Een paar uur later bekeek Andromeda zich kritisch in de spiegel. Ze droeg een smaragdgroen galagewaad dat haar moeder haar voor de gelegenheid had geleend, omdat het 'zo enig stond bij die ketting', die ze overigens ook om had. Haar haar had ze opgestoken. Terwijl haar spiegelbeeld haar ongelovig aanstaarde liet Andromeda haar vingers langs het slangetje dat aan de ketting hing glijden. Ze voelde zich alsof het ieder moment tot leven kon komen, zich om haar nek zou draaien en haar zou wurgen. Dat was natuurlijk belachelijk, maar ze voelde zich echt niet op haar gemak tussen Bellatrix, Narcissa, Lucius en alle anderen... Andromeda besloot zuchtend dat ze zo wel voor de dag kon komen en verliet de badkamer. Ze liep de trap af, naar de woonkamer. De huiself had alles tot in de puntjes verzorgd. De meubels waren aan de kant geschoven zodat er gedanst kon worden en er stond een tafel vol lekkers. De versiering bestond uit eeuwenoude vaandels met daarop het familiewapen geborduurd. Enkele gasten waren er al, maar ze waren geen van allen de moeite waard om mee te praten naar Andromeda's mening, dus leunde ze discreet tegen de muur.

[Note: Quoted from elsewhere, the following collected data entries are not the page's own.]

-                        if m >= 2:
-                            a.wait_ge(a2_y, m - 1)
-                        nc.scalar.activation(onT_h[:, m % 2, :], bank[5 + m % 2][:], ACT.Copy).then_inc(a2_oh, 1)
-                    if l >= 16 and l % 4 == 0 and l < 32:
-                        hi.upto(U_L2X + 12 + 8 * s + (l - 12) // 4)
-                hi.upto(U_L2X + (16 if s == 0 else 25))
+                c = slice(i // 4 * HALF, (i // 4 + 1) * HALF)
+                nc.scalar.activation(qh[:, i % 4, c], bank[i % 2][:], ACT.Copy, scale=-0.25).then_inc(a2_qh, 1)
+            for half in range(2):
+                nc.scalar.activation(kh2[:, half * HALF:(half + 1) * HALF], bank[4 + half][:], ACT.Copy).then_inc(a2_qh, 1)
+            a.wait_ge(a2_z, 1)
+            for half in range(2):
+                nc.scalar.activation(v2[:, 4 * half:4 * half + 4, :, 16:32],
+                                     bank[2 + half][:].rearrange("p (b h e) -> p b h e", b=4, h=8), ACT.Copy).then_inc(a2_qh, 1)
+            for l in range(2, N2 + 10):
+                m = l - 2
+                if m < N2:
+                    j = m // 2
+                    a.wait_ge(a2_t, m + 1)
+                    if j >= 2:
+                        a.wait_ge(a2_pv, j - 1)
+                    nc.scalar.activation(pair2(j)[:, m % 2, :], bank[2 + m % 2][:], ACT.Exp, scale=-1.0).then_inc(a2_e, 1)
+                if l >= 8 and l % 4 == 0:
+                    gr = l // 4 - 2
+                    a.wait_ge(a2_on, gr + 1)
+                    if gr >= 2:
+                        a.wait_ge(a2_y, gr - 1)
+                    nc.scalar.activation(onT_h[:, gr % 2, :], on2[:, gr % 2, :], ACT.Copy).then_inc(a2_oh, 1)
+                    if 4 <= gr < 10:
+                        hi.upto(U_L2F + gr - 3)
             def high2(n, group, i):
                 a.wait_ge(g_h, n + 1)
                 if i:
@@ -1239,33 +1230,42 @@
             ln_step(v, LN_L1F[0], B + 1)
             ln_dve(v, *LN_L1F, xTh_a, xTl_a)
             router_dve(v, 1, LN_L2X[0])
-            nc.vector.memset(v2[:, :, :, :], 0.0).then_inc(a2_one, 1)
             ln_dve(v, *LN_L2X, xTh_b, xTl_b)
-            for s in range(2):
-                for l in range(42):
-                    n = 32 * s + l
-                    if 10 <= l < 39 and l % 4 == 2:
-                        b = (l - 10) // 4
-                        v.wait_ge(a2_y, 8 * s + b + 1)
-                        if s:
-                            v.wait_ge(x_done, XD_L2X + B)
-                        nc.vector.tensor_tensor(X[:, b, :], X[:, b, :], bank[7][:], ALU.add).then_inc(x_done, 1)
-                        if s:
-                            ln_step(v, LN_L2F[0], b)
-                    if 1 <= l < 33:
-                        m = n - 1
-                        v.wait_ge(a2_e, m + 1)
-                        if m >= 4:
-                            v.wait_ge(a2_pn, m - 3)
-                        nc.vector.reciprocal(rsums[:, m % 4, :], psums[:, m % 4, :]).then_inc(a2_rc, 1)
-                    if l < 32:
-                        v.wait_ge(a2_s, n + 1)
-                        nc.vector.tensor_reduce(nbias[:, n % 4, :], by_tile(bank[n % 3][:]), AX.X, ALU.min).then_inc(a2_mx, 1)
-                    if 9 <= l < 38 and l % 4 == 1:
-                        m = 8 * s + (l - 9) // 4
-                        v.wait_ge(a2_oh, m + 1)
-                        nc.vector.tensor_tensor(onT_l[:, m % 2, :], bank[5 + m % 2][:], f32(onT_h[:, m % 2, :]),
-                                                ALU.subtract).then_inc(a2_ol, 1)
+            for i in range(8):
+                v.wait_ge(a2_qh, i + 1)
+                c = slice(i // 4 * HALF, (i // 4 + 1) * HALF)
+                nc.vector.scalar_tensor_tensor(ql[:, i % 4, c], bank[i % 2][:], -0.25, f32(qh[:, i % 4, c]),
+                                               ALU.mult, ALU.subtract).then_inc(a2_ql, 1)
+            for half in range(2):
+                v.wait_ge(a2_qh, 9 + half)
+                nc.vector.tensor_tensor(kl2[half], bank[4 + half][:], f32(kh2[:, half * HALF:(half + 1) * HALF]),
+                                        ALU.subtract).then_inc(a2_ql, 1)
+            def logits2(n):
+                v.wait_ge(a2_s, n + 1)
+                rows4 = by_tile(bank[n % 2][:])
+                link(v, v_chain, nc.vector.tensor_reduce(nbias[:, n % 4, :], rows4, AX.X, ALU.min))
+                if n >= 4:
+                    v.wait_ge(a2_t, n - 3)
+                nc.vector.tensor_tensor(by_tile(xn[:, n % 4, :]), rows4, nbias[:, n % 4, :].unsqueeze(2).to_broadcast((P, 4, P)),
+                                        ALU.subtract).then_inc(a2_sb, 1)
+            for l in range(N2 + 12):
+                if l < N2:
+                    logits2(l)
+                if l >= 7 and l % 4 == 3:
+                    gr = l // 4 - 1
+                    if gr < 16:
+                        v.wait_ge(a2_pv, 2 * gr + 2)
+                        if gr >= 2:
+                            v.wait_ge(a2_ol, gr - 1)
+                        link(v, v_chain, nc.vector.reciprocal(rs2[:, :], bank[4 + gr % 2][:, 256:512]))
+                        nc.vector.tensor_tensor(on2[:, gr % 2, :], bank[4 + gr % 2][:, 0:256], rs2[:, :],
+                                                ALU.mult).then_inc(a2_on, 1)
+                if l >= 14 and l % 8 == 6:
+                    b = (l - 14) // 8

'Hé muurbloempje, moet je je lievelingsneef niet gedag zeggen?' klonk ineens een bekende stem achter haar.
'Sirius!' wist Andromeda uit te brengen. 'Hoor jij niet op school?' Haar neef sloeg zijn ogen ten hemel.
'Mijn moeder vond dit erg belangrijk en heeft een brief naar Perkamentus gestuurd om te vragen of ik geen dagje vrij kon krijgen.' Hij liep nonchalant naar de tafel met hapjes en drankjes en schonk een glas Boterbier in voor zichzelf.
'Net als Narcissa dus,' antwoordde Andromeda. Eigenlijk was ze wel blij met de komst van Sirius. Met hem viel tenminste te praten. 'Weet je, ik zou willen dat ik ook nog op Zweinstein zat.' Sirius knikte.
'Ja, het hele jaar rust,' lachte hij. 'Behalve in de zomer dan.'
'Zo praat je toch niet over je eigen familie!' antwoordde Andromeda, maar ze besefte dat ze precies hetzelfde voelde. Sirius gaf geen antwoord, maar vroeg: 'Zeg, heb je echt wat met Lucius?' Er viel een stilte en even overwoog ze hem te vertellen over Ted en de belofte die ze aan Bellatrix had moeten maken. Uiteindelijk besloot ze alleen dat eerste te vertellen.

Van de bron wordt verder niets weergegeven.